Wir füttern diese Modelle mit allen Informationen des Internets – aber wir sagen ihnen nicht, welche Informationen gut oder schlecht, richtig oder falsch sind – wir sagen ihnen gar nichts. Ihnen fehlen grundlegende Kenntnisse oder Grundprinzipien, die ihnen dabei helfen könnten, die Informationen selbstständig zu sortieren. Es ist alles nur ein Zahlenspiel – Wortmuster, die in einem bestimmten Kontext wiederholt auftreten, werden zur LLM-„Tatsache“. Für mich sieht das wie ein System aus, das zum Zusammenbruch und Ausbrennen verurteilt ist – andere hingegen glauben, dass dieses System zu AGI führen wird (das ist allerdings eine andere Diskussion).

Was ist die Lösung?

Eine ChatGPT-Konversation.

Das Problem ist, dass OpenAI noch nicht weiß, warum diese fortgeschrittenen Modelle so häufig zu Halluzinationen neigen. Vielleicht können wir das Problem mit der Plus-Forschung verstehen und beheben – aber es besteht auch die Möglichkeit, dass nicht alles reibungslos verläuft. Das Unternehmen wird zweifellos weiterhin Plus- und Plus-Versionen seiner „fortgeschrittenen“ Modelle veröffentlichen, und es besteht die Möglichkeit, dass die Halluzinationsrate weiter steigt.

In diesem Fall muss OpenAI möglicherweise zusätzlich zur weiteren Erforschung der Grundursache eine kurzfristige Lösung anstreben. Schließlich sind diese Modelle einkommensschaffende Produkte Es muss in gebrauchsfähigem Zustand sein. Ich bin kein KI-Wissenschaftler, aber ich denke, meine erste Idee wäre, eine Art Aggregatorprodukt zu erstellen – eine Chat-Schnittstelle, die Zugriff auf mehrere verschiedene OpenAI-Modelle hat.

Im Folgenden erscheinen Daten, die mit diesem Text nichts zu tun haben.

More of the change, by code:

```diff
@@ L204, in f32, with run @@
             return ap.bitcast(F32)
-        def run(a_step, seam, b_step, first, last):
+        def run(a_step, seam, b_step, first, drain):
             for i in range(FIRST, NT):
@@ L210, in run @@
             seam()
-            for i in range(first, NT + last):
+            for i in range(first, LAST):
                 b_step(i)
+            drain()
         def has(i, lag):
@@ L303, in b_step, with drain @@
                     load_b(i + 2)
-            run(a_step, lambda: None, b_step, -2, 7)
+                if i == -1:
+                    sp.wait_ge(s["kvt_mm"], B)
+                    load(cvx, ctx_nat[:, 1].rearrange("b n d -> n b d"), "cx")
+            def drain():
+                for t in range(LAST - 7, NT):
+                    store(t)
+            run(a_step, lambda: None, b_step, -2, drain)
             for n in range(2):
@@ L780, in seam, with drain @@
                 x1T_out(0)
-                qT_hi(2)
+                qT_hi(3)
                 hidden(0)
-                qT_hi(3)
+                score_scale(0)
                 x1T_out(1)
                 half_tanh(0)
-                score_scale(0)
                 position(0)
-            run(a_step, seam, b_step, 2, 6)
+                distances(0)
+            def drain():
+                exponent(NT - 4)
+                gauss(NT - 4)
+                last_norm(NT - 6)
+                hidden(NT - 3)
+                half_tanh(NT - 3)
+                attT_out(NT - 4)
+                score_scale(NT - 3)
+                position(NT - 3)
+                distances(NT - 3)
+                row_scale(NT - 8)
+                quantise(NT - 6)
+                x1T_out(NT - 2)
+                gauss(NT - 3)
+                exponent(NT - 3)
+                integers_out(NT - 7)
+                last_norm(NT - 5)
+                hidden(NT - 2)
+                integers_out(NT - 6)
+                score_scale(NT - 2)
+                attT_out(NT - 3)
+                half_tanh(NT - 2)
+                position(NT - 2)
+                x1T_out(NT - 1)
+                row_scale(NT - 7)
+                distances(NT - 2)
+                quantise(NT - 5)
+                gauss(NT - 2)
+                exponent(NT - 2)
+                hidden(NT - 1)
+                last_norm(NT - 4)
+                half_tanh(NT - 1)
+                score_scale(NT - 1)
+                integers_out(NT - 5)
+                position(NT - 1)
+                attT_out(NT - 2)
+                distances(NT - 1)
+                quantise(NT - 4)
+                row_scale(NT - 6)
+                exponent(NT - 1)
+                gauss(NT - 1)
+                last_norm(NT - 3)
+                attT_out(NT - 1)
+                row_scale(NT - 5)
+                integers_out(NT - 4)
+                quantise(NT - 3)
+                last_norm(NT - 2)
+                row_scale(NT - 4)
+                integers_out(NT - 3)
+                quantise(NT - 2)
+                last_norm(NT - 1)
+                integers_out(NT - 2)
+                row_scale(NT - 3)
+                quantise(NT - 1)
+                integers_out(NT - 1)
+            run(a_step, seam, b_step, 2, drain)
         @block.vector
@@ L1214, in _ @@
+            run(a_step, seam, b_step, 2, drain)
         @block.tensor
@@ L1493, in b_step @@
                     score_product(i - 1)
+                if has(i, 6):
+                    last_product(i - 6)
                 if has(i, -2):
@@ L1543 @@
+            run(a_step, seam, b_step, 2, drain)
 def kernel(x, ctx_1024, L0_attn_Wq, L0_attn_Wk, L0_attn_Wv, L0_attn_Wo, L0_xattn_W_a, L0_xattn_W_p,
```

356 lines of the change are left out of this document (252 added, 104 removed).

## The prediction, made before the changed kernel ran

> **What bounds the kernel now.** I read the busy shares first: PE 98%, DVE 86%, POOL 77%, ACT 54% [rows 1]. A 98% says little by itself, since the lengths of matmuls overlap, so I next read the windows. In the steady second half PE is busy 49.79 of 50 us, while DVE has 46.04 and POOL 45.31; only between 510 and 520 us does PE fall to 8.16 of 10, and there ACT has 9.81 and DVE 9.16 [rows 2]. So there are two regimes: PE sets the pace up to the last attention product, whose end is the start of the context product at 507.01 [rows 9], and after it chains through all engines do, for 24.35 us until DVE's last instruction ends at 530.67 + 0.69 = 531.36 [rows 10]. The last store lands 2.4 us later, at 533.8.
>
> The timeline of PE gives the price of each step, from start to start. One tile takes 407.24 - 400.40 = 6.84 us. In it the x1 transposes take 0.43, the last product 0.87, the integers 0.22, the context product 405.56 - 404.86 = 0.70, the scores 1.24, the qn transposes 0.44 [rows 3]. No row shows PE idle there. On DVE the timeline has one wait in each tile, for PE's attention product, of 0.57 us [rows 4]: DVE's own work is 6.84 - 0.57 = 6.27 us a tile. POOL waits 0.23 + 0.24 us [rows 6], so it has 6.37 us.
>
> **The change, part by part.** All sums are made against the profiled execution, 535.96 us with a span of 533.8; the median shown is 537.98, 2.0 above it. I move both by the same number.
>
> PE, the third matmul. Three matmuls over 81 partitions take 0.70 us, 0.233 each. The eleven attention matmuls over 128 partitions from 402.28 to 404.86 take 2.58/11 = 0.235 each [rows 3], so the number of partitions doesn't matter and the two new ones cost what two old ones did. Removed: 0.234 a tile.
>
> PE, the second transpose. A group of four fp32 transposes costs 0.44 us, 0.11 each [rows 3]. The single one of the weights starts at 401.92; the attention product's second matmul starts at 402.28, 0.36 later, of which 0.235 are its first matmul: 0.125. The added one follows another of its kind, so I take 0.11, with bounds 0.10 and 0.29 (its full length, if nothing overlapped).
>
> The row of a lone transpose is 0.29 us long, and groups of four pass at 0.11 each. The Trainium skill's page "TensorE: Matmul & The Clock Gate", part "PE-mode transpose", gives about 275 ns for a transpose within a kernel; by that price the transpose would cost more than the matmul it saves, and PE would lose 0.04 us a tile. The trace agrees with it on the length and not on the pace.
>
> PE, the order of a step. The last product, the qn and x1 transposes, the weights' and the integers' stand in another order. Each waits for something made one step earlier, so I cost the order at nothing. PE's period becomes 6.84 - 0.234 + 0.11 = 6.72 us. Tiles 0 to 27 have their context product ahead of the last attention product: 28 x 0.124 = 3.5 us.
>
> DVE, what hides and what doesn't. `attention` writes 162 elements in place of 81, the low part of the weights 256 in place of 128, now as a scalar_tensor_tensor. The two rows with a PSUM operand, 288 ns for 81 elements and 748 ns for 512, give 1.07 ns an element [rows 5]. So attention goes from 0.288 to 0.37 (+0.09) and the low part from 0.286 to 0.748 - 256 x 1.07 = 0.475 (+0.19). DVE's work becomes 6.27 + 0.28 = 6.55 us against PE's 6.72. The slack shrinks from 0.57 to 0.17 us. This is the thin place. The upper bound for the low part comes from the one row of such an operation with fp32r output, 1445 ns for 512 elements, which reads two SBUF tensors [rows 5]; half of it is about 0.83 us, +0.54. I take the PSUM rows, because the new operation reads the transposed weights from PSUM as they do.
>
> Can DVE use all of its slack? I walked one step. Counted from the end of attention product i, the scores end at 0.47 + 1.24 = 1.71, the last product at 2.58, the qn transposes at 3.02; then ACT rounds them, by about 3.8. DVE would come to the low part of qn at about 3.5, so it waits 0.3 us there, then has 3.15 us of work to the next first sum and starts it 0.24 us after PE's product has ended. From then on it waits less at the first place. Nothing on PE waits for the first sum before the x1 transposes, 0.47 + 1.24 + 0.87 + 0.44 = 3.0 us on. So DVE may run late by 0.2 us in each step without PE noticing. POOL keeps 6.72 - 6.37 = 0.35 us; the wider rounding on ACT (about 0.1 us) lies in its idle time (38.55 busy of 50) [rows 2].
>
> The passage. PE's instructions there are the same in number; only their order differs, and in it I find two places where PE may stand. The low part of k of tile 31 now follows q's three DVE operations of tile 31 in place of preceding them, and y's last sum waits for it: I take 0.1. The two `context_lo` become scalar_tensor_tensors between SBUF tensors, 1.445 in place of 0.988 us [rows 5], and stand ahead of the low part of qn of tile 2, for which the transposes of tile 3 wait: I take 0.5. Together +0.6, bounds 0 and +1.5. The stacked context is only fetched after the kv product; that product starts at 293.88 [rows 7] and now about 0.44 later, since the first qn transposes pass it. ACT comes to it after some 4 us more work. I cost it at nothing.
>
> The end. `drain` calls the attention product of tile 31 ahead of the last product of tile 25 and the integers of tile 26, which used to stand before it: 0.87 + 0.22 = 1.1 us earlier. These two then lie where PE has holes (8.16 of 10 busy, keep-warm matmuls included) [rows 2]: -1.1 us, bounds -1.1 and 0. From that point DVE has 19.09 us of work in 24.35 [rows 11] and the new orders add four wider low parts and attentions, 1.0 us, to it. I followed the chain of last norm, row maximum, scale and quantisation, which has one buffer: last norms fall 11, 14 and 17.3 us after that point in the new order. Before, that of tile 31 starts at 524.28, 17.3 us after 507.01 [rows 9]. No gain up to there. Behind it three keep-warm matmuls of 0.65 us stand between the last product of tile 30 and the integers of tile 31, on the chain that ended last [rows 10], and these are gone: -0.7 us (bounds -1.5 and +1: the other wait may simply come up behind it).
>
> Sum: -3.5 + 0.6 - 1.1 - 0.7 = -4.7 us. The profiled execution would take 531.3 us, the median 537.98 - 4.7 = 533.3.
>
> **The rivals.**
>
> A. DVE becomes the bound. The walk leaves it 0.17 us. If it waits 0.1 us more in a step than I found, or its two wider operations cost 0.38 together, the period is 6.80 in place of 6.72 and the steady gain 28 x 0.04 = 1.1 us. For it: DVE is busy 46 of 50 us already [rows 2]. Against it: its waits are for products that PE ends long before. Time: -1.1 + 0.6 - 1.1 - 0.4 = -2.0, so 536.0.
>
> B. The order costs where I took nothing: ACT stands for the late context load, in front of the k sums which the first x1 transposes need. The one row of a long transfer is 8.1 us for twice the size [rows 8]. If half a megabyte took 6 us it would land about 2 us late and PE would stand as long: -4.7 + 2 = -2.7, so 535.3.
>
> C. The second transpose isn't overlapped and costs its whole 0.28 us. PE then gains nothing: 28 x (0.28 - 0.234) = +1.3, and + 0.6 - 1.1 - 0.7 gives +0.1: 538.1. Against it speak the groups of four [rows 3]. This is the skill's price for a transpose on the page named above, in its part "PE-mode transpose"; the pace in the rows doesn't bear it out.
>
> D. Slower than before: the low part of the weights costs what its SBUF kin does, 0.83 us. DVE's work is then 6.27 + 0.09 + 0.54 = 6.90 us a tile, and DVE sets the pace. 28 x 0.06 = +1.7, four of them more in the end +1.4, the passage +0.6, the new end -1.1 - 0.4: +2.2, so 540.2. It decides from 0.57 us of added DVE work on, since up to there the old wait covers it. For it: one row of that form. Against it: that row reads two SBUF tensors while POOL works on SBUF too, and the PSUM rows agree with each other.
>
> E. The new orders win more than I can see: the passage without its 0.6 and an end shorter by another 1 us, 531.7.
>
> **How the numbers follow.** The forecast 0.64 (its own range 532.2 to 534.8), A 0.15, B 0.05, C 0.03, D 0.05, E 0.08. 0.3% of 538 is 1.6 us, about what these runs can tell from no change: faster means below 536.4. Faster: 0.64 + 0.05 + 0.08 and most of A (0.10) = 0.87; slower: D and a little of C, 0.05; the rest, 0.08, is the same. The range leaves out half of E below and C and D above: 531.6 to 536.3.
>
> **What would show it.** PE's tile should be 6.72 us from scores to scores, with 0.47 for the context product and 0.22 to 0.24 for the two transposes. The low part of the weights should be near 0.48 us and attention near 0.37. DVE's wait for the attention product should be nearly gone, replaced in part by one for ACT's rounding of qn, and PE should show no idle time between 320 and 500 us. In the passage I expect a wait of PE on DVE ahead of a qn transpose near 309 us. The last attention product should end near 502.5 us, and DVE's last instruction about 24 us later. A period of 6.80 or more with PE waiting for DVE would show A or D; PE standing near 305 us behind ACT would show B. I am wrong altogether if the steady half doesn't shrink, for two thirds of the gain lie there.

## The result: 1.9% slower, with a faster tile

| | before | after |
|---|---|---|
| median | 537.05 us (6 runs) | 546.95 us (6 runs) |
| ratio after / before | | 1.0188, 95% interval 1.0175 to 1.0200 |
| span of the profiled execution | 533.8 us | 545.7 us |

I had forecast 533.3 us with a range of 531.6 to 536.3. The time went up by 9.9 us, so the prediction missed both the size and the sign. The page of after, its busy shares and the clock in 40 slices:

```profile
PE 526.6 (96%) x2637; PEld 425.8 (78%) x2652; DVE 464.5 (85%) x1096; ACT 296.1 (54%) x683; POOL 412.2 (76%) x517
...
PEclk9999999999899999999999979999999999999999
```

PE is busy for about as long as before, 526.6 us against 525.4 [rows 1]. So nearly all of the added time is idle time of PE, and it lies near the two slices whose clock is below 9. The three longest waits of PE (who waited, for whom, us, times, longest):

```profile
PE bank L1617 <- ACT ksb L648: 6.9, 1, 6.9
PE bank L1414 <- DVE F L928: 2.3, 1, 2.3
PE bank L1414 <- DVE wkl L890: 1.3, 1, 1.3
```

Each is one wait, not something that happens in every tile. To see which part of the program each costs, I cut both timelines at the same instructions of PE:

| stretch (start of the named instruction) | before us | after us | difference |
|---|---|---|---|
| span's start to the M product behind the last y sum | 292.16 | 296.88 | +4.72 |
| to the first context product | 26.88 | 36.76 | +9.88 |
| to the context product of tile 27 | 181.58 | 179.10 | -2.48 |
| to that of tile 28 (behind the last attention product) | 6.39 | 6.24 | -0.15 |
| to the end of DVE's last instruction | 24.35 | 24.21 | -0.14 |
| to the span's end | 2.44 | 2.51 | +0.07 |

Wenn Abfragen fortgeschrittene Schlussfolgerungen erfordern, rufen sie GPT-4o auf, und wenn sie die Wahrscheinlichkeit von Halluzinationen verringern möchten, rufen sie ein älteres Modell wie o1 auf. Vielleicht könnte das Unternehmen eleganter vorgehen und verschiedene Modelle verwenden, um sich um verschiedene Elemente einer einzelnen Abfrage zu kümmern, und dann am Ende ein zusätzliches Modell verwenden, um alles zusammenzufassen. Da es sich hierbei im Wesentlichen um eine Teamleistung mehrerer KI-Modelle handeln würde, könnte möglicherweise auch eine Art Faktenprüfungssystem implementiert werden.

Die Erhöhung der Genauigkeitsraten ist jedoch nicht das Hauptziel. Das Hauptziel besteht darin, die Anzahl der Halluzinationen zu verringern. Das bedeutet, dass wir sowohl „Weiß nicht“-Antworten als auch richtige Antworten wertschätzen müssen.

Tatsächlich habe ich keine Ahnung, was OpenAI tun wird oder wie besorgt die Forscher wirklich über die zunehmende Zahl von Halluzinationen sind. Ich weiß nur, dass mehr Halluzinationen schlecht für die Endnutzer sind – sie bedeuten nur mehr Möglichkeiten, uns unbewusst in die Irre zu führen. Wenn Sie ein großer Fan von LLM-Modellen sind, müssen Sie nicht auf sie verzichten – aber lassen Sie nicht zu, dass der Wunsch nach Zeitersparnis die Notwendigkeit der Faktenprüfung der Ergebnisse überlagert. Überprüfen Sie immer die Fakten!